- TASK TO CARRY OUT:
Scan the records for the word "cites". Copy each line that includes it.
**** DATASET CONTENT ****
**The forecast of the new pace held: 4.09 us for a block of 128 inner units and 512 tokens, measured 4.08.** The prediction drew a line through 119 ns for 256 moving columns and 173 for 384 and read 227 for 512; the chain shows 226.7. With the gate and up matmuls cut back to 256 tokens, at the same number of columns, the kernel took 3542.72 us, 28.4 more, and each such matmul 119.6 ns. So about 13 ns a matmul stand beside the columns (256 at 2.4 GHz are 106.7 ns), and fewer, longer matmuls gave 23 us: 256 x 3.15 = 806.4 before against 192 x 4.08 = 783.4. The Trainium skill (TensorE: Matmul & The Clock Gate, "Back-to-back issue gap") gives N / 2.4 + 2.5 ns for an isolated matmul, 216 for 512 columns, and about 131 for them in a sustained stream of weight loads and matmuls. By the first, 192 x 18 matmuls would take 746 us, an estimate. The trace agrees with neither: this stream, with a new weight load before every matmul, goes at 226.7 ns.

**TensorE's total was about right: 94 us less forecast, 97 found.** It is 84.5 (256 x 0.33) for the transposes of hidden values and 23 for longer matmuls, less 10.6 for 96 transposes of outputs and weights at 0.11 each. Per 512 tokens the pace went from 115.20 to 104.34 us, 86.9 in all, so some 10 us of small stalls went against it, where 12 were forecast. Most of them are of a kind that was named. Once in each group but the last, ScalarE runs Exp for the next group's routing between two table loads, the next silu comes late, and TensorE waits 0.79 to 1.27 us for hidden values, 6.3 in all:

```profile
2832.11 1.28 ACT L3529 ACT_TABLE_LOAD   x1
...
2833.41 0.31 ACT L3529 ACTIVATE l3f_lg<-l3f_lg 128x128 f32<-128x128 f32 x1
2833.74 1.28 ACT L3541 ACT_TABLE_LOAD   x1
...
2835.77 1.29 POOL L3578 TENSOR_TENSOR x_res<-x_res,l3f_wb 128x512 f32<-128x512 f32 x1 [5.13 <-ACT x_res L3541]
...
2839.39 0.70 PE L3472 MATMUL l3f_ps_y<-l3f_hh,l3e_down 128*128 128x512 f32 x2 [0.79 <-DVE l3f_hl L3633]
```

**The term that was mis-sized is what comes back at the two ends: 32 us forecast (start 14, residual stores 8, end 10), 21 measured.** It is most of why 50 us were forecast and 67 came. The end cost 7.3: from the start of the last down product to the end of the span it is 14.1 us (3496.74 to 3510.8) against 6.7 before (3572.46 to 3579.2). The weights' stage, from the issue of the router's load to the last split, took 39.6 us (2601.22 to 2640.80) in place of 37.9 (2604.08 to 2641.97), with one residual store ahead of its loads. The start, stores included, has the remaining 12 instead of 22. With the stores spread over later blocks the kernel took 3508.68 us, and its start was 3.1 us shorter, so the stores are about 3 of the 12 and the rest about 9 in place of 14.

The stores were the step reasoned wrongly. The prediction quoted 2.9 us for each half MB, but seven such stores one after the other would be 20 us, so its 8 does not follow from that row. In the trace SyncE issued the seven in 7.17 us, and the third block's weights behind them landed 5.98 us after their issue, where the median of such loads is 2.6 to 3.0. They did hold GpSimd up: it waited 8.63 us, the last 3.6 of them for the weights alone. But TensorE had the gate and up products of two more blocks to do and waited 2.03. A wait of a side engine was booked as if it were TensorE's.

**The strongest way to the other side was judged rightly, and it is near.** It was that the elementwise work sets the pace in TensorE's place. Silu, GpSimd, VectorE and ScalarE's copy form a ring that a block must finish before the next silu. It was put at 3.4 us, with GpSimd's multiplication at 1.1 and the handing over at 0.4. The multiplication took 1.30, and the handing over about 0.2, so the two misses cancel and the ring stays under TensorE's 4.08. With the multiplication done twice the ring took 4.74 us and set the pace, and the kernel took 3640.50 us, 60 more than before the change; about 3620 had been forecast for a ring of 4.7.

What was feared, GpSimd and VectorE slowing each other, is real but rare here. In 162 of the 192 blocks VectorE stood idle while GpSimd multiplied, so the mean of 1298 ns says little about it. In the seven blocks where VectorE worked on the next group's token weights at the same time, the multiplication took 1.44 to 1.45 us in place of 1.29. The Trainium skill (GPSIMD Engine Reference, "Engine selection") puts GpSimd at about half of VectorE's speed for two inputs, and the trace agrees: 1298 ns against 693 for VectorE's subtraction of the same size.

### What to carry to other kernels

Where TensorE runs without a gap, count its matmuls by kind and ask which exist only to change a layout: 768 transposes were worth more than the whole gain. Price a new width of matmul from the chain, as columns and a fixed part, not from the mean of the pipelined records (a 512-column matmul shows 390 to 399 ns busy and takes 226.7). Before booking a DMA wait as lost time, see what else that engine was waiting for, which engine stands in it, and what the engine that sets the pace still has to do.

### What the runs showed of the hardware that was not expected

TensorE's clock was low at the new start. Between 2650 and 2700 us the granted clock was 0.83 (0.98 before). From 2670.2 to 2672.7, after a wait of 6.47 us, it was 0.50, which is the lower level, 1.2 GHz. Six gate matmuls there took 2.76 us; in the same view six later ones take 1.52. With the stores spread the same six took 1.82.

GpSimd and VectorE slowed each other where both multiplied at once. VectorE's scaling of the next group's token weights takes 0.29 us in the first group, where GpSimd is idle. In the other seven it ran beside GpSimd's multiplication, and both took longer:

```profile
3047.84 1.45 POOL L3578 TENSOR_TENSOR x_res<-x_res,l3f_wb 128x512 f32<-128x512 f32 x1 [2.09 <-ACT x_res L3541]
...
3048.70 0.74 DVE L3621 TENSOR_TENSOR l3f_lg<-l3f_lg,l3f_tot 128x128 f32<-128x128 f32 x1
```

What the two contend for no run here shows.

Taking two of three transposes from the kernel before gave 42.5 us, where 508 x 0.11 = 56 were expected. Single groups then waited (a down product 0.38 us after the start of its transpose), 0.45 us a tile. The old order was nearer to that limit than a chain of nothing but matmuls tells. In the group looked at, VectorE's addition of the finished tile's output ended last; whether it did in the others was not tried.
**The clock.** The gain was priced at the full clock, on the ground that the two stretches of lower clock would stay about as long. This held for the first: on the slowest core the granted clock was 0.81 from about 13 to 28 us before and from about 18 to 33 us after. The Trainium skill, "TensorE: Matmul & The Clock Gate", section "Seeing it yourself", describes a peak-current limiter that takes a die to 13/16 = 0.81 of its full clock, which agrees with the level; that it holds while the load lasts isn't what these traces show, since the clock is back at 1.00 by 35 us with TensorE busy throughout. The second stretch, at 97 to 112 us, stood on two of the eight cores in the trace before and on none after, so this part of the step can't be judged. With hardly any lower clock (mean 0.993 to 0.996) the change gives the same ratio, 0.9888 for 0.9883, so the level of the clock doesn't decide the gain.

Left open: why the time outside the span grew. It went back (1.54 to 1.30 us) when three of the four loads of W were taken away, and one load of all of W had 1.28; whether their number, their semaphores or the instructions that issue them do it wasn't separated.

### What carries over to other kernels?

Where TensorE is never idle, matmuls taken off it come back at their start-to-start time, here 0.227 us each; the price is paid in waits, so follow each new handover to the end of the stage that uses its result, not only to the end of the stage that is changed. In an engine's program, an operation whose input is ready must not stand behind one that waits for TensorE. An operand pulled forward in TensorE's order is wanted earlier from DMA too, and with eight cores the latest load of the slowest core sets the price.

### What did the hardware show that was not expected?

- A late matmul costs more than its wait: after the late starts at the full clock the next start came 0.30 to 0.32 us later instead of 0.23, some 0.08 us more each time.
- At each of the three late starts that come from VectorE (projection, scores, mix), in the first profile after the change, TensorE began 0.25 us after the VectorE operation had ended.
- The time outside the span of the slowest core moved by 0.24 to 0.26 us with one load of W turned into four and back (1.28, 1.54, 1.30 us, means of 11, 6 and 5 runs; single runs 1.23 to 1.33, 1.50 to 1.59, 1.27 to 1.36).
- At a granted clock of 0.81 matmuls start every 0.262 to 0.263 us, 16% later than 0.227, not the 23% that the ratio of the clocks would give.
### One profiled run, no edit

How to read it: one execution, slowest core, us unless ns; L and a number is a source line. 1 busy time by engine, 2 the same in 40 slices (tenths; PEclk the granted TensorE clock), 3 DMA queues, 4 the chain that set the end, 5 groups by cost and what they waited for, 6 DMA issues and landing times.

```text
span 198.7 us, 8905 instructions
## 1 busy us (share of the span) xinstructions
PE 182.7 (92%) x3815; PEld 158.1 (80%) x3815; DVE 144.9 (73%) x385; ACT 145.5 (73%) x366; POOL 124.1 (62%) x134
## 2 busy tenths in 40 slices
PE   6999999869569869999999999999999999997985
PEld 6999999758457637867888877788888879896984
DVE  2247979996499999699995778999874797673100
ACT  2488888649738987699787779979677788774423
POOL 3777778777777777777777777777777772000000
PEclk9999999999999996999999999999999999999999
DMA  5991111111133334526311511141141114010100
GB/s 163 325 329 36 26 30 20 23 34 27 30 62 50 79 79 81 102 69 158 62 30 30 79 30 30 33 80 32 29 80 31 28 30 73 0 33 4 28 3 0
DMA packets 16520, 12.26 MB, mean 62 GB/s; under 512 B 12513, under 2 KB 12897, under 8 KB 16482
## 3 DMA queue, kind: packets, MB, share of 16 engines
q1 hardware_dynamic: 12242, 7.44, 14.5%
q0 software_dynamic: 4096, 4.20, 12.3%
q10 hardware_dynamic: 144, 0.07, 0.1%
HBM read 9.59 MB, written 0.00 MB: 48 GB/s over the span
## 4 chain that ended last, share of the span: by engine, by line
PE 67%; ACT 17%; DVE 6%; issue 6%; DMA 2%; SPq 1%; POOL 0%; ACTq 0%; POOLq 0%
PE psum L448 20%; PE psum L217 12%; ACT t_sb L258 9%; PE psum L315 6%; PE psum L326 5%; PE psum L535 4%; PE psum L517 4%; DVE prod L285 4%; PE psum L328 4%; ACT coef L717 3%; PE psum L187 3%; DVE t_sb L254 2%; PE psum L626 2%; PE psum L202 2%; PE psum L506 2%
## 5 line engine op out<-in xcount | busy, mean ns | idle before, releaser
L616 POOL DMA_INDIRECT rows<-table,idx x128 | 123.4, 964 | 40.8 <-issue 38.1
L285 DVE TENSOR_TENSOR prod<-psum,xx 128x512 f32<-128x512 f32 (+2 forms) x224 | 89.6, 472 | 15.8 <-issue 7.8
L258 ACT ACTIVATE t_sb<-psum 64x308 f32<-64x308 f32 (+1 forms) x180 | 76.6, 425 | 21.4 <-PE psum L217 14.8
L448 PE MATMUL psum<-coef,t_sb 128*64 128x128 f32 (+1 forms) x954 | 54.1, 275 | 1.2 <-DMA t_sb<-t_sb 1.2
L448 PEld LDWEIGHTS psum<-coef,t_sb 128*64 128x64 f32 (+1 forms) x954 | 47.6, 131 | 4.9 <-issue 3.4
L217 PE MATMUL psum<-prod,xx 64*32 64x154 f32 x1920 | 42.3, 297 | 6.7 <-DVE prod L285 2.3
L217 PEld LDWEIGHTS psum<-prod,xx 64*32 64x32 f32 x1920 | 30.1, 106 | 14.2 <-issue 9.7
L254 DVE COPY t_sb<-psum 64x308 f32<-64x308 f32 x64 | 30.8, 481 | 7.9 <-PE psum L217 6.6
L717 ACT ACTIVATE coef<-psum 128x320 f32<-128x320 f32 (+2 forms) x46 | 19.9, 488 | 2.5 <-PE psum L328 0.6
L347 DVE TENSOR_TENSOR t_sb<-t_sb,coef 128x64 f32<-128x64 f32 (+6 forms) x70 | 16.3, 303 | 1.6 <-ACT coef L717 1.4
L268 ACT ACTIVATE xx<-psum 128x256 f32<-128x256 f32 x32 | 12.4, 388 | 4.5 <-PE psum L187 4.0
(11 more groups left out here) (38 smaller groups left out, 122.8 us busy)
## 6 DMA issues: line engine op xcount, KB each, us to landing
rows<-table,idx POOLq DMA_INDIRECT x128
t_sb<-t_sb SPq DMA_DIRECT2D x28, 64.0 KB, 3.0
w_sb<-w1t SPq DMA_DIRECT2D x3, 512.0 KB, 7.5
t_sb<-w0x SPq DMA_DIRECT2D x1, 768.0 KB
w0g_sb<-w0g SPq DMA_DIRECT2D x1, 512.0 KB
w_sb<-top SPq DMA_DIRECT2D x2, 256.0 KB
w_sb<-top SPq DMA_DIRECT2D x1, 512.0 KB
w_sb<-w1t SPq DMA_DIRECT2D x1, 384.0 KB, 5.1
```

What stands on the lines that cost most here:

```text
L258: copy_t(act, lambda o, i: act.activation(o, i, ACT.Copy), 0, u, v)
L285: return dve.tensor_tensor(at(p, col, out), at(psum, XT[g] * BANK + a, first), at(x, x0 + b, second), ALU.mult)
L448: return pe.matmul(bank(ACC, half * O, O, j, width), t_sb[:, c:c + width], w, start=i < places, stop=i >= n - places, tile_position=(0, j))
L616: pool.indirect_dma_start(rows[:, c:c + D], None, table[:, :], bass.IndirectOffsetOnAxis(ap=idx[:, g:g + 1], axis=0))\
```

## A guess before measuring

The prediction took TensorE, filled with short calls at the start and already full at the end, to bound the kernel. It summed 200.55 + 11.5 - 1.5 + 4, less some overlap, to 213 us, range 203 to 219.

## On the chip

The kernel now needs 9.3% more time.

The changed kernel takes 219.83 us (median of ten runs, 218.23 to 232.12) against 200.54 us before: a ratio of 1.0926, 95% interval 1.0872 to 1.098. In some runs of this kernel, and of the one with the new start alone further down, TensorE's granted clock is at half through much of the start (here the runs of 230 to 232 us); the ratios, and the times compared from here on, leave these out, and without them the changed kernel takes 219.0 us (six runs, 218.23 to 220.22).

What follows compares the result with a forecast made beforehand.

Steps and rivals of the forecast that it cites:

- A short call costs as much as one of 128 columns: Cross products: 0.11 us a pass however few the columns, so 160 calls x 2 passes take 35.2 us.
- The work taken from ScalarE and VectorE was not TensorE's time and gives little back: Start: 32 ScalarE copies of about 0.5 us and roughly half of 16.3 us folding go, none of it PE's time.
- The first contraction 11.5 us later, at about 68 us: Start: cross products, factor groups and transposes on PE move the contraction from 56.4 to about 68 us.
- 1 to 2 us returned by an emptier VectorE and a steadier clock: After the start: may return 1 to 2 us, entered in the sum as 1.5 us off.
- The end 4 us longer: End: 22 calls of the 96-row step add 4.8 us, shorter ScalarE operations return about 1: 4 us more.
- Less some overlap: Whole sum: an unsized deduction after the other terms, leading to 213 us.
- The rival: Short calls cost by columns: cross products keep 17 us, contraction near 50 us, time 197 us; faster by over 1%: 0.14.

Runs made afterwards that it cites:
****
- REPLY:
Steps and rivals of the forecast that it cites:
Runs made afterwards that it cites:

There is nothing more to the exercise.